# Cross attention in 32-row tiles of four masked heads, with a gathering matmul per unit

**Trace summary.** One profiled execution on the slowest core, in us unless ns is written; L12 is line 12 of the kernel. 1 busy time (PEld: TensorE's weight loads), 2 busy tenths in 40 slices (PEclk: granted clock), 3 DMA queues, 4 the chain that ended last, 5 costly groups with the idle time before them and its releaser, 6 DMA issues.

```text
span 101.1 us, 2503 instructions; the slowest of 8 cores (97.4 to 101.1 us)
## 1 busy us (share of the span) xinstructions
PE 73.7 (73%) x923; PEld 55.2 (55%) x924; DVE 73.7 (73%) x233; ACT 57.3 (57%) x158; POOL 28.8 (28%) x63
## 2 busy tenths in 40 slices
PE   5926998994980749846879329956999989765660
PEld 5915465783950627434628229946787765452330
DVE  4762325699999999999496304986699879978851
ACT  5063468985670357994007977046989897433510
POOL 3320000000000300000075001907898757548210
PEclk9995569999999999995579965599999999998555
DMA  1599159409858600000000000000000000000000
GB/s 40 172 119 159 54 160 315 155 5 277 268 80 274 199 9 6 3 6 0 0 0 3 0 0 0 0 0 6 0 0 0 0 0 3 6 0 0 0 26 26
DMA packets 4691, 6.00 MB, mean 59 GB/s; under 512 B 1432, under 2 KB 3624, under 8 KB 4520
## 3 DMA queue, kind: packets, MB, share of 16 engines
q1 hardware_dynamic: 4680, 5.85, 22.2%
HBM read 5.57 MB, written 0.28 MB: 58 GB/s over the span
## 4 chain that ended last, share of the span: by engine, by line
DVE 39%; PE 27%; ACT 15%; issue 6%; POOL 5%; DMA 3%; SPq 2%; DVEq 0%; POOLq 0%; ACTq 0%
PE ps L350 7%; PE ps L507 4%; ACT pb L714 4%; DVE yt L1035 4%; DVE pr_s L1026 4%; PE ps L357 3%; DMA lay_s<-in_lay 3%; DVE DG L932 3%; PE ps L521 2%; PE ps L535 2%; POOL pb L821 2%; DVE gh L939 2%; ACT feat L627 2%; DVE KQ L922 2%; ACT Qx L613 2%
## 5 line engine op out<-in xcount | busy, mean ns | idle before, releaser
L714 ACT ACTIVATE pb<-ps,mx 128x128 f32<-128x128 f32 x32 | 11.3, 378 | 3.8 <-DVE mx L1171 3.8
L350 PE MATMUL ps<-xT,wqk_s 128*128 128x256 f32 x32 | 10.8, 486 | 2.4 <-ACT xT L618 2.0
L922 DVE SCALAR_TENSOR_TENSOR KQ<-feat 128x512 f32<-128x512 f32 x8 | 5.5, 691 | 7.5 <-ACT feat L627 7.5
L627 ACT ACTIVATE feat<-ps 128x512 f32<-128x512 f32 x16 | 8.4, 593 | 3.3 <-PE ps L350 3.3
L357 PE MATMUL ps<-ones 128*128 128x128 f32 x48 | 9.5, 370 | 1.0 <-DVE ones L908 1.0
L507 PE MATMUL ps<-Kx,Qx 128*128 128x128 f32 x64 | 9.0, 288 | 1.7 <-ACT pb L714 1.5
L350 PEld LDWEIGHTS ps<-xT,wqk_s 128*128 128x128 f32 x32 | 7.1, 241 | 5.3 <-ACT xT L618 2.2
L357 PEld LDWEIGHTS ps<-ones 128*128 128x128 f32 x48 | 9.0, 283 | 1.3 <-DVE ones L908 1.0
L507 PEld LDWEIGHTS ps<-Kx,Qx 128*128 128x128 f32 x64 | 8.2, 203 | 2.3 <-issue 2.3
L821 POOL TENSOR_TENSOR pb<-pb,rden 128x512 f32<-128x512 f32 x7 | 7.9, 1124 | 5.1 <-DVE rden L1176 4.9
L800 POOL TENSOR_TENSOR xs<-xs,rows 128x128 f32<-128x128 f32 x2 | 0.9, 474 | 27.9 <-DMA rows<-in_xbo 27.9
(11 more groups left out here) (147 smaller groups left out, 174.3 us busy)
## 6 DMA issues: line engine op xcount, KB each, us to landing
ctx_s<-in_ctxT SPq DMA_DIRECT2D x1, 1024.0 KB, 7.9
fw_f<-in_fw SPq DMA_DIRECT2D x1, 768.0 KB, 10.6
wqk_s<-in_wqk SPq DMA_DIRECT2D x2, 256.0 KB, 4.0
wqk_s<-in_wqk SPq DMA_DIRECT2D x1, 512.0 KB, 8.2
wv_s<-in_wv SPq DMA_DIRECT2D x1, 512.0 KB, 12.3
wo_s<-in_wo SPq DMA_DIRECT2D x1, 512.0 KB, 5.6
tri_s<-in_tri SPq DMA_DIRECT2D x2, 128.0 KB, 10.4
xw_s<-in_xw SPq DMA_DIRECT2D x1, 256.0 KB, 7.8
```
────────────────────
Go through the records above and return each line in which the word "feat" occurs.

PE ps L350 7%; PE ps L507 4%; ACT pb L714 4%; DVE yt L1035 4%; DVE pr_s L1026 4%; PE ps L357 3%; DMA lay_s<-in_lay 3%; DVE DG L932 3%; PE ps L521 2%; PE ps L535 2%; POOL pb L821 2%; DVE gh L939 2%; ACT feat L627 2%; DVE KQ L922 2%; ACT Qx L613 2%
L922 DVE SCALAR_TENSOR_TENSOR KQ<-feat 128x512 f32<-128x512 f32 x8 | 5.5, 691 | 7.5 <-ACT feat L627 7.5
L627 ACT ACTIVATE feat<-ps 128x512 f32<-128x512 f32 x16 | 8.4, 593 | 3.3 <-PE ps L350 3.3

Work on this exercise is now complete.